[Task]
Bring together all lines from the listing below that contain the string "says".

[Information given]

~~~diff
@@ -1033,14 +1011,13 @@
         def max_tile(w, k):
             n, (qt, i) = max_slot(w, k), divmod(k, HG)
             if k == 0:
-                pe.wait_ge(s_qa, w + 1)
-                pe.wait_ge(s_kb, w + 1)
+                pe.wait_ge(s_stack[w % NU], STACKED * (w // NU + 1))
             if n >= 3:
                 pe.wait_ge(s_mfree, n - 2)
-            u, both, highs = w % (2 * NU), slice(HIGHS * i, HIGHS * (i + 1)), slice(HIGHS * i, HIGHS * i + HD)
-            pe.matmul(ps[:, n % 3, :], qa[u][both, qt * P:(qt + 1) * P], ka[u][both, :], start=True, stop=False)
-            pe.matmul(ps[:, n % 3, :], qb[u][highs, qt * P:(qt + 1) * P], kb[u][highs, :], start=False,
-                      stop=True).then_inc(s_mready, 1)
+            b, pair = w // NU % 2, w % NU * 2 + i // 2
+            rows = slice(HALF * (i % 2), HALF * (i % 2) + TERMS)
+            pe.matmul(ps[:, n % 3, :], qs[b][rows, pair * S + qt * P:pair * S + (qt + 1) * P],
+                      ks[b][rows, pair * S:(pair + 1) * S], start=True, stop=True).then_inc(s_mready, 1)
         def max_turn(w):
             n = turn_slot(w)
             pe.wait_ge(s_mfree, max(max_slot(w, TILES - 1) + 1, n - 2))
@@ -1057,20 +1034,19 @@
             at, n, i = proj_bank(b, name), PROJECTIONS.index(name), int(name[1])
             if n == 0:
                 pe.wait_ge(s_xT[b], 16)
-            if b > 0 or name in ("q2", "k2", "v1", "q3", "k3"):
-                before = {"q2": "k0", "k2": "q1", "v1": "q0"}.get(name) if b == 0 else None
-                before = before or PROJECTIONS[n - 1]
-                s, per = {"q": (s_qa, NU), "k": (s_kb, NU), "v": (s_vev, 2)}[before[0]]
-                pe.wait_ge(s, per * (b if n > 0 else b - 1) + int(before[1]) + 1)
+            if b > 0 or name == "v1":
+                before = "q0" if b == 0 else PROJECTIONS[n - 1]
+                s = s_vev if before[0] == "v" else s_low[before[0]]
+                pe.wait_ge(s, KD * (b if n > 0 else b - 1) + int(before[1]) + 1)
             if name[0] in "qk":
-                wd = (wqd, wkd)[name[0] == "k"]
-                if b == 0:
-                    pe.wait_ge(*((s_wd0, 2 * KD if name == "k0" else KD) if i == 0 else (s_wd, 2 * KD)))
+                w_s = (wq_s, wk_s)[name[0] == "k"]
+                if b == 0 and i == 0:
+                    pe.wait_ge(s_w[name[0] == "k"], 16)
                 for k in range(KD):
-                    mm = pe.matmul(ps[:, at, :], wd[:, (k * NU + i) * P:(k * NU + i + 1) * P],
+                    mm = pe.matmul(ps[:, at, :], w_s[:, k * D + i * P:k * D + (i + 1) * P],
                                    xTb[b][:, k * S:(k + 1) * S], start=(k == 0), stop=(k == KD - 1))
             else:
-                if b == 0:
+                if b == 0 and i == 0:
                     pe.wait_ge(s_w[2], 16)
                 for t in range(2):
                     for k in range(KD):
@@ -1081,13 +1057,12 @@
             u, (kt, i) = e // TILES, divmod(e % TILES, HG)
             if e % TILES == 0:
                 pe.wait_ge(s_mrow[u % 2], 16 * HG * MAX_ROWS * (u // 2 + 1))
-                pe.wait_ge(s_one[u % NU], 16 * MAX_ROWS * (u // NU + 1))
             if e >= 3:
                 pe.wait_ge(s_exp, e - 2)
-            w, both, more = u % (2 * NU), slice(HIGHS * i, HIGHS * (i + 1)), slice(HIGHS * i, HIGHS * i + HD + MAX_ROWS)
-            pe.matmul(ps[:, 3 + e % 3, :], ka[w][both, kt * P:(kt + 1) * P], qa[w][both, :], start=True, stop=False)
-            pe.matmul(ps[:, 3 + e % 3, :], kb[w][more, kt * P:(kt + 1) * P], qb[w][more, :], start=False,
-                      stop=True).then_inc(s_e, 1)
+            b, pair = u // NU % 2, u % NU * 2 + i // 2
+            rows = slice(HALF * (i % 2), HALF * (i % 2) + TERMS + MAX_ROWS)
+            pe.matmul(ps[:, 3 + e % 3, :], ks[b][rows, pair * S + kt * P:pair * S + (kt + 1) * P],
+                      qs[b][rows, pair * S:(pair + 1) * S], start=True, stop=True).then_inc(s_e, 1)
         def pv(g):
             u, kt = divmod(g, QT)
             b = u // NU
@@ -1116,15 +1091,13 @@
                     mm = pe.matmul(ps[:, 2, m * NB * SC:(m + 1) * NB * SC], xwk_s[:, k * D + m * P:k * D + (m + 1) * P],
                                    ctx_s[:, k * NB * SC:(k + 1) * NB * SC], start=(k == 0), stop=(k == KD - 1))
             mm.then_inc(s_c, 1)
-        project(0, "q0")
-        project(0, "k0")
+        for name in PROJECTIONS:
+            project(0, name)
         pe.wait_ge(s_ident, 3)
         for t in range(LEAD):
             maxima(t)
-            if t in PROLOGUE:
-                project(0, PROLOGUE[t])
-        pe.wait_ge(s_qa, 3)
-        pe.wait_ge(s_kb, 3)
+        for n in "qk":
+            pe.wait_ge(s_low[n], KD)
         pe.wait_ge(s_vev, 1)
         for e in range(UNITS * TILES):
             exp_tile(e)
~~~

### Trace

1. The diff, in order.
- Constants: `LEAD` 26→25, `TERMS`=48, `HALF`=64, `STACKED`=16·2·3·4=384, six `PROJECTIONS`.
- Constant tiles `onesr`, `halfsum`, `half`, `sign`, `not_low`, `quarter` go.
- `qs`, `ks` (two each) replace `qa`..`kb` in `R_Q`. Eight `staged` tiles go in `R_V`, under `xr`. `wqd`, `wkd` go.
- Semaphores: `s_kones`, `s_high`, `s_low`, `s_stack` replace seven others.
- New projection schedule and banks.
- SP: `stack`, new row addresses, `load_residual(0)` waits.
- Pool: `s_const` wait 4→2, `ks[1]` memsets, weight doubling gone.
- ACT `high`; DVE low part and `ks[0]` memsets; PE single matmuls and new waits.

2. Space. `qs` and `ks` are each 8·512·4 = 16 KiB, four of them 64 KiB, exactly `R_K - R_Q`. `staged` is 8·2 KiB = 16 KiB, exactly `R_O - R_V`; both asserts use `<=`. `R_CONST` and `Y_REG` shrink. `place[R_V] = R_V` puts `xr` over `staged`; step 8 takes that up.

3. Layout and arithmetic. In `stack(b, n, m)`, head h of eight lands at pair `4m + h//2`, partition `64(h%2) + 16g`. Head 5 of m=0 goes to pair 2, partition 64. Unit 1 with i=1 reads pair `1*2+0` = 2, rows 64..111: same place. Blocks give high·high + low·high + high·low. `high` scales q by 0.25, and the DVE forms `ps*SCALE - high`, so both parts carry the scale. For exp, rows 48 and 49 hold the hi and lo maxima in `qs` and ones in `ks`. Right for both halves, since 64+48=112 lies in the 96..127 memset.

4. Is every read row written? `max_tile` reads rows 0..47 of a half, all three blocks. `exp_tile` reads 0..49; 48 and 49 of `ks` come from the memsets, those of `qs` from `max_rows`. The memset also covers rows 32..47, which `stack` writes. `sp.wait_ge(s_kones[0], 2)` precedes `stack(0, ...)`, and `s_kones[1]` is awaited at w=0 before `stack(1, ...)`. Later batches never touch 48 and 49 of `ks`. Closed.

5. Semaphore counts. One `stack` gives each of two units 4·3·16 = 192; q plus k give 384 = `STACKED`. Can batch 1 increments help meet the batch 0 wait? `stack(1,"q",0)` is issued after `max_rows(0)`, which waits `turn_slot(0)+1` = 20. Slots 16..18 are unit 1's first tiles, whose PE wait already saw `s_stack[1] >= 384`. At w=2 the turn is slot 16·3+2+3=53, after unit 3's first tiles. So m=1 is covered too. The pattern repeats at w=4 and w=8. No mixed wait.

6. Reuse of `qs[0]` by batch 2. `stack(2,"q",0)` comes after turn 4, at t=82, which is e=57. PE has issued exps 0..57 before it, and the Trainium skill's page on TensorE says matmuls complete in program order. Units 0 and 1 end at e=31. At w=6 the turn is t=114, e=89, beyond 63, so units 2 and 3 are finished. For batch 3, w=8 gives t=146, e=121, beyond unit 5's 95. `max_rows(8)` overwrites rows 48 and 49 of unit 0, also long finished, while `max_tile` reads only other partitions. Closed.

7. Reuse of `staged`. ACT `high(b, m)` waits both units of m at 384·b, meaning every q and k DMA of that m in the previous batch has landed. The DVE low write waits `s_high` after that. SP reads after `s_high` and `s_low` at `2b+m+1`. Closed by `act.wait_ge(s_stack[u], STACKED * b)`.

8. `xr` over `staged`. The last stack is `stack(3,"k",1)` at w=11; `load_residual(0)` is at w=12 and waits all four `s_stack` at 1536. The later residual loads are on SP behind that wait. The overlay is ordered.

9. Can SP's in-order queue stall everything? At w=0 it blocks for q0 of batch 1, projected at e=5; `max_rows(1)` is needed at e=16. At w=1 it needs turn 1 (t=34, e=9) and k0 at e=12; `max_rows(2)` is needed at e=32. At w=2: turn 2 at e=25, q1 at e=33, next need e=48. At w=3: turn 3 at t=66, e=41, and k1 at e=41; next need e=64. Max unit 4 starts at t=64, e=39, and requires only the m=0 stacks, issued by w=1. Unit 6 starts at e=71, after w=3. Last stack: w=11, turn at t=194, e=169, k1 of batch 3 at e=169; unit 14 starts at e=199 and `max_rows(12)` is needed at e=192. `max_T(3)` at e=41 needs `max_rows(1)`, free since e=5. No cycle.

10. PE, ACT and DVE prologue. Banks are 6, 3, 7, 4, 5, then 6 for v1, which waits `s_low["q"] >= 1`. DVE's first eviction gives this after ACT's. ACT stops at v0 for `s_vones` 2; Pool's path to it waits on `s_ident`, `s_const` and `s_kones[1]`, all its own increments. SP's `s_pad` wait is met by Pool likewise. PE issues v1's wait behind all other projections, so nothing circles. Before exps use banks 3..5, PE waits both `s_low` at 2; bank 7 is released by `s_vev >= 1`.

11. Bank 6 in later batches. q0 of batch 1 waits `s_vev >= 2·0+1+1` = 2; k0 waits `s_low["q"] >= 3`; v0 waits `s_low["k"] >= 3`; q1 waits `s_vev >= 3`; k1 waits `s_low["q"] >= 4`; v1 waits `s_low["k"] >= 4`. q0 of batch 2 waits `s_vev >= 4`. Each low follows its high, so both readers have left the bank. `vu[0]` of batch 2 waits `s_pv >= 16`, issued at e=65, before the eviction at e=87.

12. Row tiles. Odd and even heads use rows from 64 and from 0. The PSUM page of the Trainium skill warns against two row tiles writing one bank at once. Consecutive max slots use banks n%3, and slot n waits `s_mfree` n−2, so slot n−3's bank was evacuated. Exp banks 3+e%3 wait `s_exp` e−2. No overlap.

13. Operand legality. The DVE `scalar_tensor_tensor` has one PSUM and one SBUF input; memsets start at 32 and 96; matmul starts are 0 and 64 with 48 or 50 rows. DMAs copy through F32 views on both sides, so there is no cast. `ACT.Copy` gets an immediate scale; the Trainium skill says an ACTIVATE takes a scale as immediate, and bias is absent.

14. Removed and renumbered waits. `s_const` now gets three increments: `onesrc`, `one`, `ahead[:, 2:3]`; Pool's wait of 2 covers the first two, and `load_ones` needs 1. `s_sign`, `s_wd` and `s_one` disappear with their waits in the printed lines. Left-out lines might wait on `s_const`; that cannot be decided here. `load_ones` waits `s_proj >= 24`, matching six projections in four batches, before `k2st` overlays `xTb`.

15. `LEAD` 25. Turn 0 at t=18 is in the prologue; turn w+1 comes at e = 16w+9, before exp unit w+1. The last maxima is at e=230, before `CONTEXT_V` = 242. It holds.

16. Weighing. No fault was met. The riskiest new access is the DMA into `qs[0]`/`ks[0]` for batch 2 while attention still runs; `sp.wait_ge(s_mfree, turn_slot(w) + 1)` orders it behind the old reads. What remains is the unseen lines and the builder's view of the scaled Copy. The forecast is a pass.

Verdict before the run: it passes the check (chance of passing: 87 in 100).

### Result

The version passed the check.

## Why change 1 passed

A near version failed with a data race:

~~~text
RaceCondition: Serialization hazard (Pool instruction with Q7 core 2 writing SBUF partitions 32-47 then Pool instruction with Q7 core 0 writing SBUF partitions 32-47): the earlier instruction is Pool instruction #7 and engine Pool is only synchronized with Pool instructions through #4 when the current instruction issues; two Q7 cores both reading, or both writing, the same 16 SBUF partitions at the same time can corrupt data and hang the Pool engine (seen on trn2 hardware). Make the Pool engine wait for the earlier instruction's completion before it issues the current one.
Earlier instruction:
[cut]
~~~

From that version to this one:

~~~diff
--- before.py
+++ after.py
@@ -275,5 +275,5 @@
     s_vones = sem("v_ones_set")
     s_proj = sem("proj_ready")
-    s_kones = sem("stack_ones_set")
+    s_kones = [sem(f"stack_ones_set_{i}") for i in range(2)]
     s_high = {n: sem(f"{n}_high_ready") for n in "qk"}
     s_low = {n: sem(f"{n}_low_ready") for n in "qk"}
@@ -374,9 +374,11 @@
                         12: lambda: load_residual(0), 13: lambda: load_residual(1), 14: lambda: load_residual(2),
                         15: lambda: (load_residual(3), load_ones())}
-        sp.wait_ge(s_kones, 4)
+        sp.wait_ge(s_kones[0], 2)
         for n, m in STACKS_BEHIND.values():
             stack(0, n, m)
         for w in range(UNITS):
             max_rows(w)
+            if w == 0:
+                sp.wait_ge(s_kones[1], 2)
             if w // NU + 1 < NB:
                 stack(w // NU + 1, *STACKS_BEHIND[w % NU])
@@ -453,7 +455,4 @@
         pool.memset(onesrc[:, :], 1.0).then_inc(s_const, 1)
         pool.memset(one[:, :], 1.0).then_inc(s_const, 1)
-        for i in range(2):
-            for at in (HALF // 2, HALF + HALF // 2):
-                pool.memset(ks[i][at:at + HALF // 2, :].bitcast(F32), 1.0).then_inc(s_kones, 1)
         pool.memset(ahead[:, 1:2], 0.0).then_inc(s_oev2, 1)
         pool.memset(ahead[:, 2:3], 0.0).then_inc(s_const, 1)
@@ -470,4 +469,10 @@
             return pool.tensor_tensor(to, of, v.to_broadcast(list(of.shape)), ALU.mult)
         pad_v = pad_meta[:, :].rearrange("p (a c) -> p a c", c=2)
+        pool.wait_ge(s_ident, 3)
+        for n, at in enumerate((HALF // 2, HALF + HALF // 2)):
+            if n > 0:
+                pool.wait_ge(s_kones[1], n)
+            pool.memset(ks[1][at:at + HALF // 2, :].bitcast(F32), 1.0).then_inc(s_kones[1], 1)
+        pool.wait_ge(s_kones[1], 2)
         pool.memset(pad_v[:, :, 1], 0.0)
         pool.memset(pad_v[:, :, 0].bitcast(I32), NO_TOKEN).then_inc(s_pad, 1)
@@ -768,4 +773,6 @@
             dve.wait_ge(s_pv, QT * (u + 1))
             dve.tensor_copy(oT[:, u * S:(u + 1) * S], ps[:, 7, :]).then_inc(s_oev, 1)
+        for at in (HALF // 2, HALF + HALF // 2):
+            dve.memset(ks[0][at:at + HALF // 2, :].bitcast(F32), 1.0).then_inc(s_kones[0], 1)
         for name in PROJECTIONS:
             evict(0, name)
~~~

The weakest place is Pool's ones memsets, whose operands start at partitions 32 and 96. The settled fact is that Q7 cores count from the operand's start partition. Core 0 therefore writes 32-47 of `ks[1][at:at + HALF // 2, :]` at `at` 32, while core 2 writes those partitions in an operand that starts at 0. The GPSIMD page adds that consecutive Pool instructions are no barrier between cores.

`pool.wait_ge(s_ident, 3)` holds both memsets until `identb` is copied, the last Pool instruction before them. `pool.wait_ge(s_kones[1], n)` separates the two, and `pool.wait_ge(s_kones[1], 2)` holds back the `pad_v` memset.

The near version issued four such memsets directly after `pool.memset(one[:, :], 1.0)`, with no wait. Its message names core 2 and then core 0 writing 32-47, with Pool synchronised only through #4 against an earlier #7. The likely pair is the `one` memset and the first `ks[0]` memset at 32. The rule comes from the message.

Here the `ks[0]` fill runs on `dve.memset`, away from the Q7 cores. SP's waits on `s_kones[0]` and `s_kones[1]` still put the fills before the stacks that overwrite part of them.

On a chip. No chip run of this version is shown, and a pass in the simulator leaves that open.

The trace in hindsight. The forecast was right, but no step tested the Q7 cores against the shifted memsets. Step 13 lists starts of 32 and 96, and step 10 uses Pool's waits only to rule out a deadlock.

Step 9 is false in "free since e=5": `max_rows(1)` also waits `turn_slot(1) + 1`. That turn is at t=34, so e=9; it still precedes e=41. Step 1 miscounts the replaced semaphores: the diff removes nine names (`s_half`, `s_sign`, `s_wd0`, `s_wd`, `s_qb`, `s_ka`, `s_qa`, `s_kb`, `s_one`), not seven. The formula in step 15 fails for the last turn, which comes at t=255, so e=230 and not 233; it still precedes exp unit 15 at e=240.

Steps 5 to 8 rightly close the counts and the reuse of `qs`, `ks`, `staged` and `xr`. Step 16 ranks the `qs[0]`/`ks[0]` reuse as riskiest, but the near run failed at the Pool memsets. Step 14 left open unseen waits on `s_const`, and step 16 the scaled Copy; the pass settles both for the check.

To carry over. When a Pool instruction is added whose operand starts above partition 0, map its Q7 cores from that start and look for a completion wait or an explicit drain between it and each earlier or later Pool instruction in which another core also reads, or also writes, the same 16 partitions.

[Response to the task]
6. Reuse of `qs[0]` by batch 2. `stack(2,"q",0)` comes after turn 4, at t=82, which is e=57. PE has issued exps 0..57 before it, and the Trainium skill's page on TensorE says matmuls complete in program order. Units 0 and 1 end at e=31. At w=6 the turn is t=114, e=89, beyond 63, so units 2 and 3 are finished. For batch 3, w=8 gives t=146, e=121, beyond unit 5's 95. `max_rows(8)` overwrites rows 48 and 49 of unit 0, also long finished, while `max_tile` reads only other partitions. Closed.
13. Operand legality. The DVE `scalar_tensor_tensor` has one PSUM and one SBUF input; memsets start at 32 and 96; matmul starts are 0 and 64 with 48 or 50 rows. DMAs copy through F32 views on both sides, so there is no cast. `ACT.Copy` gets an immediate scale; the Trainium skill says an ACTIVATE takes a scale as immediate, and bias is absent.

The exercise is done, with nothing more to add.